Os resultados dessa etapa confirmaram a relação entre as duas regiões do cérebro: o produto usado como marcador celular (dextran biotin), previamente injetado no córtex pré-límbico, foi identificado também no CA1 do hipocampo. Verificaram também que, em presença da dor neuropática, houve aumento da expressão da proteína c-Fos (aparece após intensa ativação neuronal) e do número de astrócitos (se comunicam diretamente com os neurônios, reportando alterações do ambiente cerebral) nas duas regiões (CA1 e CPFM), acompanhada de redução da quantidade de neuroblastos (células que dão origem a novos neurônios) na CA1. Os animais também apresentaram “comportamentos crescentes do tipo depressivo com o comprometimento da memória”, acrescenta o pesquisador.
Ao comentar esses achados, de Freitas ensina que os astrócitos respondem a alterações, seja por lesão do sistema nervoso central, de um nervo periférico ou alguma condição pré-existente, o que pode “acarretar em aumento de substâncias pró-inflamatórias, por exemplo, prejudicando a comunicação com os neurônios”; alterações que, a longo prazo, contribuem para a cronificação da dor. Enquanto isso, o aumento da proteína c-Fos evidencia que essas áreas “estão superativadas, mesmo após 20 dias pós lesão do nervo ciático”. Já a redução de neuroblastos indica comprometimento da neurogênese adulta (nascimento, amadurecimento e integração de novos neurônios no cérebro), importante para o funcionamento adequado do sistema nervoso.

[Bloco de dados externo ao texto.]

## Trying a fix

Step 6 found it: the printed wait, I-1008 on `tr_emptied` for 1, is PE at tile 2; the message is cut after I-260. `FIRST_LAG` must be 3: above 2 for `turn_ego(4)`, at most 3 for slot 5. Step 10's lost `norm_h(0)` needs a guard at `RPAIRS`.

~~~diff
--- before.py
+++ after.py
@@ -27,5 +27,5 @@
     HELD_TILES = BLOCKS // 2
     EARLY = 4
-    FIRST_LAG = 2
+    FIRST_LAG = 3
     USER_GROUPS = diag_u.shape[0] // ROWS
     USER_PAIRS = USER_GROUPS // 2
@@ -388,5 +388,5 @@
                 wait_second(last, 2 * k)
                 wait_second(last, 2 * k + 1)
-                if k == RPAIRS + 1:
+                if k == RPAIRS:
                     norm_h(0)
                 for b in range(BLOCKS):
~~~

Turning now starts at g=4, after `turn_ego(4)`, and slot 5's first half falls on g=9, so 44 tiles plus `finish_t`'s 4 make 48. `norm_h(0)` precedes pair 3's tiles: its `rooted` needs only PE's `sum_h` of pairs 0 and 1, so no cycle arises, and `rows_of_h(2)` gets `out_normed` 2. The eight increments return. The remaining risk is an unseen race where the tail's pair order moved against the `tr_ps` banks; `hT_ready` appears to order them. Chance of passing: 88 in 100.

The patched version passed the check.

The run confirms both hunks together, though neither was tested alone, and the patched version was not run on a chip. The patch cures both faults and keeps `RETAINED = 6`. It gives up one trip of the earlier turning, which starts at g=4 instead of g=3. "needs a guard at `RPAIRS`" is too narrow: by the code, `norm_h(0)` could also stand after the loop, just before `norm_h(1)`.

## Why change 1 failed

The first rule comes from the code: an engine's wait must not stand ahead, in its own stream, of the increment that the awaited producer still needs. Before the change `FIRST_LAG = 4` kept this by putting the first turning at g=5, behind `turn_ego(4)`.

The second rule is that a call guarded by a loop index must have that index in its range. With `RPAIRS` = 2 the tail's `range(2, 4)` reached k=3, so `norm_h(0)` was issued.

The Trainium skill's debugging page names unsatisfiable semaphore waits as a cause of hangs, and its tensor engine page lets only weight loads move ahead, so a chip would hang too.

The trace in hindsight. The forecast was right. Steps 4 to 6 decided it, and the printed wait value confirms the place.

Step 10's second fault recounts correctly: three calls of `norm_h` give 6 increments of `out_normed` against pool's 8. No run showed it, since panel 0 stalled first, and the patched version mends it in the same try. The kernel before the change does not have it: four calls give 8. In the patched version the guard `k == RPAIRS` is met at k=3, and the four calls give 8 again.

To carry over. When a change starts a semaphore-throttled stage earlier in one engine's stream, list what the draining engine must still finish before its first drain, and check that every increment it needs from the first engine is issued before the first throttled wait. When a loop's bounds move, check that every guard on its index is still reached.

De Freitas conta que seu laboratório tem particular interesse pela região do córtex pré-frontal medial e já demonstrou em outros trabalhos que a ativação dessa área está “associada a amplificação e cronificação da dor, sendo também uma região que se comunica com outras áreas do sistema límbico das emoções, e assim, provocam as comorbidades já citadas”, acrescenta.
Após o tratamento dos animais com CBD em diferente dosagens, injetadas no CA1 do hipocampo, os pesquisadores verificaram que a concentração de 60 nmol de CBD foi capaz de diminuir as sensações de dor ao toque e ao frio e atenuar os comportamentos associados à depressão, com melhora do desempenho da memória.

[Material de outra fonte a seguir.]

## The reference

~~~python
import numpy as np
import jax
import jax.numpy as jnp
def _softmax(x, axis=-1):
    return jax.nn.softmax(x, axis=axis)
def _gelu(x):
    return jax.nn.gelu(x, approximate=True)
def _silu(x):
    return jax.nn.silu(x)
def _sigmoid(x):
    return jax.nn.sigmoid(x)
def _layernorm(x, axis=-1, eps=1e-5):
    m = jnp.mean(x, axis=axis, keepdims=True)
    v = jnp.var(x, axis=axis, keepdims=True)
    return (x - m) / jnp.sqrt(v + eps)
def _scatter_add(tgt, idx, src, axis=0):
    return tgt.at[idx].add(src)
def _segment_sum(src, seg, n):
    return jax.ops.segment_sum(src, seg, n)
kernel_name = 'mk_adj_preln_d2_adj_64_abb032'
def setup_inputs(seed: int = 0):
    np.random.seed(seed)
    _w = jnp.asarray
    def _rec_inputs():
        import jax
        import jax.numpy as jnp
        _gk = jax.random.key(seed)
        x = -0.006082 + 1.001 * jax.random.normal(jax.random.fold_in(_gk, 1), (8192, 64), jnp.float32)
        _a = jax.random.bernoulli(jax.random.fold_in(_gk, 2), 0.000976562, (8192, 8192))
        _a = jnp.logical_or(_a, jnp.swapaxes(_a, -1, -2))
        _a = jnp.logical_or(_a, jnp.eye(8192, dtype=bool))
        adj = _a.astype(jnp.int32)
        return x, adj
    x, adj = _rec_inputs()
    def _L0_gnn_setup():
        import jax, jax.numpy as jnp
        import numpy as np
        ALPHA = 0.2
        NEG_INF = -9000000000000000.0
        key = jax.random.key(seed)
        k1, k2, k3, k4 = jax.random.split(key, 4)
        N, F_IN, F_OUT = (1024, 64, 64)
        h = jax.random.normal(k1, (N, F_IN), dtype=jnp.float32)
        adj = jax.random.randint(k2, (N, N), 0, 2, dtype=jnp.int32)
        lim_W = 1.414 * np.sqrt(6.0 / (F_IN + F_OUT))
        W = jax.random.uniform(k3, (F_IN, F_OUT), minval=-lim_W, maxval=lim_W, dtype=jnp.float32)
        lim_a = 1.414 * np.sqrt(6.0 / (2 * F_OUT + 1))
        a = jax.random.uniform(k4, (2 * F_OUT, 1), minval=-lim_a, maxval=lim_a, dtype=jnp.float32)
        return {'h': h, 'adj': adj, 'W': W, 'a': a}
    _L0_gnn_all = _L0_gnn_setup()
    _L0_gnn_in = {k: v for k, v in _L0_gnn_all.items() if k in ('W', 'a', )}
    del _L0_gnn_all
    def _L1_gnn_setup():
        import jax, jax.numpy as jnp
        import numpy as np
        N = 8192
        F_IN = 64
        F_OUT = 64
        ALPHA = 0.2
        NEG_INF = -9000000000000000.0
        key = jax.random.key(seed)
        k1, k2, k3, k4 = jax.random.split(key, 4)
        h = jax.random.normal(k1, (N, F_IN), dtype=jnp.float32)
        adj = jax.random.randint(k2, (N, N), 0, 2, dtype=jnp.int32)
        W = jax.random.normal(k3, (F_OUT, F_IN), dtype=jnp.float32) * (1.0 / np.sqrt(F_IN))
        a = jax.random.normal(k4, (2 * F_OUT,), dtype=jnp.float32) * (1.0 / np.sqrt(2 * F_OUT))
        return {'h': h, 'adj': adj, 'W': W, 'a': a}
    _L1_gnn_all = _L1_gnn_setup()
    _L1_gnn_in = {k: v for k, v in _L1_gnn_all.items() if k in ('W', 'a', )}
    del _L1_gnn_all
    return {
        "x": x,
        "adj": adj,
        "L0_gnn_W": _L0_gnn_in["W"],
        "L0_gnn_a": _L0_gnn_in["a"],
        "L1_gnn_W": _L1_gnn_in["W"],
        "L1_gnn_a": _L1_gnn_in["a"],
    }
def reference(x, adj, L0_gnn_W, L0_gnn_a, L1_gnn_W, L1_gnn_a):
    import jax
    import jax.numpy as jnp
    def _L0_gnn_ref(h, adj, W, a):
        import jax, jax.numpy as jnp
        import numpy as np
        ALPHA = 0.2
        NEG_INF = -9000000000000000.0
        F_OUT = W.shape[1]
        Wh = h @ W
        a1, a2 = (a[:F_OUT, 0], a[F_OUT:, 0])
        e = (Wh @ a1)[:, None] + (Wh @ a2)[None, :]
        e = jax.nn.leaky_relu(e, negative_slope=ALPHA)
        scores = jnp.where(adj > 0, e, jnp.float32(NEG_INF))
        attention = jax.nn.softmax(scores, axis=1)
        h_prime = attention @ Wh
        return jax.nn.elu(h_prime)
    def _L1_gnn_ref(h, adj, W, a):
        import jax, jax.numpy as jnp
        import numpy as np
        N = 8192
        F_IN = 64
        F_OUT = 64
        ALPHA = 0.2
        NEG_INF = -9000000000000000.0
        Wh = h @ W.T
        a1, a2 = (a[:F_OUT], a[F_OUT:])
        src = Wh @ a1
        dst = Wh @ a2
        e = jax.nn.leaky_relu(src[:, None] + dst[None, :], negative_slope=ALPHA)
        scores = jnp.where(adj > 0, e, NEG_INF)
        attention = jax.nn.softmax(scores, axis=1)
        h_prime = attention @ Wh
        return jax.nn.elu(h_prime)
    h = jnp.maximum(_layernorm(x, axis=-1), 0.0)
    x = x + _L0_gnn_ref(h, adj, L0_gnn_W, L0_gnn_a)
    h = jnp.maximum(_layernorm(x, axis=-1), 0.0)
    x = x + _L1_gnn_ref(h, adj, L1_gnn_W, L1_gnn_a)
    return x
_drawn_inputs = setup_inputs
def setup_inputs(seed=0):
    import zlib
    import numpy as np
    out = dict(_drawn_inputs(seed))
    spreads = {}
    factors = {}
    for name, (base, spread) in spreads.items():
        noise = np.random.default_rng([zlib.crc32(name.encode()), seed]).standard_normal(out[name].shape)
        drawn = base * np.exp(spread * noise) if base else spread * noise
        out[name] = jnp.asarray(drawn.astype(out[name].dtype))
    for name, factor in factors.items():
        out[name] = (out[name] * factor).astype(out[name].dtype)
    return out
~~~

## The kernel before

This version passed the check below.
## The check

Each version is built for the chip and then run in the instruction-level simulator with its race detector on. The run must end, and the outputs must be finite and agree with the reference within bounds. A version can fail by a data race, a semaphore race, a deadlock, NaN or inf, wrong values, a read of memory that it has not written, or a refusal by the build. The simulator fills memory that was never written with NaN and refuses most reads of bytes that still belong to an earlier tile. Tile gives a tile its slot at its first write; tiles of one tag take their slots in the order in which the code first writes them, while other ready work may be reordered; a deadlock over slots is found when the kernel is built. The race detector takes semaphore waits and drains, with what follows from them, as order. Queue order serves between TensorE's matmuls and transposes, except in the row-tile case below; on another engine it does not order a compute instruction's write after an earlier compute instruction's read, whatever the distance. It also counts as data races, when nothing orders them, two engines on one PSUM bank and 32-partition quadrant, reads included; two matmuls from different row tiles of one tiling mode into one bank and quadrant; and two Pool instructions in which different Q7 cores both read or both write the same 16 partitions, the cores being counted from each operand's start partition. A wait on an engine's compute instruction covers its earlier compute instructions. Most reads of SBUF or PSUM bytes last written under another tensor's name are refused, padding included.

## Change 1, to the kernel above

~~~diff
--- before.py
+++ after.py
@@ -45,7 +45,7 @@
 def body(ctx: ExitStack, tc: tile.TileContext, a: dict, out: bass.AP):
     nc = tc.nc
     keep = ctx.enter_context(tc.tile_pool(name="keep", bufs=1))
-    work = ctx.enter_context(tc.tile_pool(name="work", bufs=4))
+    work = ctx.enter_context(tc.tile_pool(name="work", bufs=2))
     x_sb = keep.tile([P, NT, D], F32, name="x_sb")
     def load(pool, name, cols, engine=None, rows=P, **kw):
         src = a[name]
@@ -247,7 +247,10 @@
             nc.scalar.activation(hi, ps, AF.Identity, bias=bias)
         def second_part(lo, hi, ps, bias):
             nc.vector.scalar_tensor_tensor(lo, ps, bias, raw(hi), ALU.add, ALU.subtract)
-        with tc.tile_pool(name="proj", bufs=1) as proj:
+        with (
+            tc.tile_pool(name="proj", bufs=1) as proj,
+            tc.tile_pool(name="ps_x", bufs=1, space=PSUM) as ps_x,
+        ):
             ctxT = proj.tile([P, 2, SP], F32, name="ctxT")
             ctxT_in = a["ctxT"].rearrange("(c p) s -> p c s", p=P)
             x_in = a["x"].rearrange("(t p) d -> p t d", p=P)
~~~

Para Ana Carolina Medeiros e Priscila Medeiros, pesquisadoras da FMRP e integrantes da equipe de pesquisa, possivelmente o canabidiol utiliza a via de conexão CA1 do hipocampo com a área pré-límbica do córtex pré-frontal, induzindo neuroplasticidade. Os efeitos do CBD no CA1 dependem da ativação do córtex pré-límbico e recrutamento de receptores de serotonina (neurotransmissor relacionado à sensação de bem-estar) e de endocanabinoides (neurotransmissores receptores de canabinoides).
Essas alterações incluem ainda a reversão dos padrões da proteína c-Fos e do número de astrócitos, observada após uma única aplicação de CBD na CA1, e se traduzem numa melhor “funcionalidade da atividade celular e neuromolecular” nas regiões estudadas.
Com os resultados, a equipe de pesquisa afirma que o CBD representa “uma perspectiva terapêutica promissora no tratamento farmacológico da dor neuropática crônica e comorbidades associadas, como a depressão e comprometimento da memória”.
O estudo foi conduzido por pesquisadores da FMRP e da Escola de Enfermagem de Ribeirão Preto (EERP), ambas da USP, em conjunto com a Universidade da Campânia “Luigi Vanvitelli”, Itália.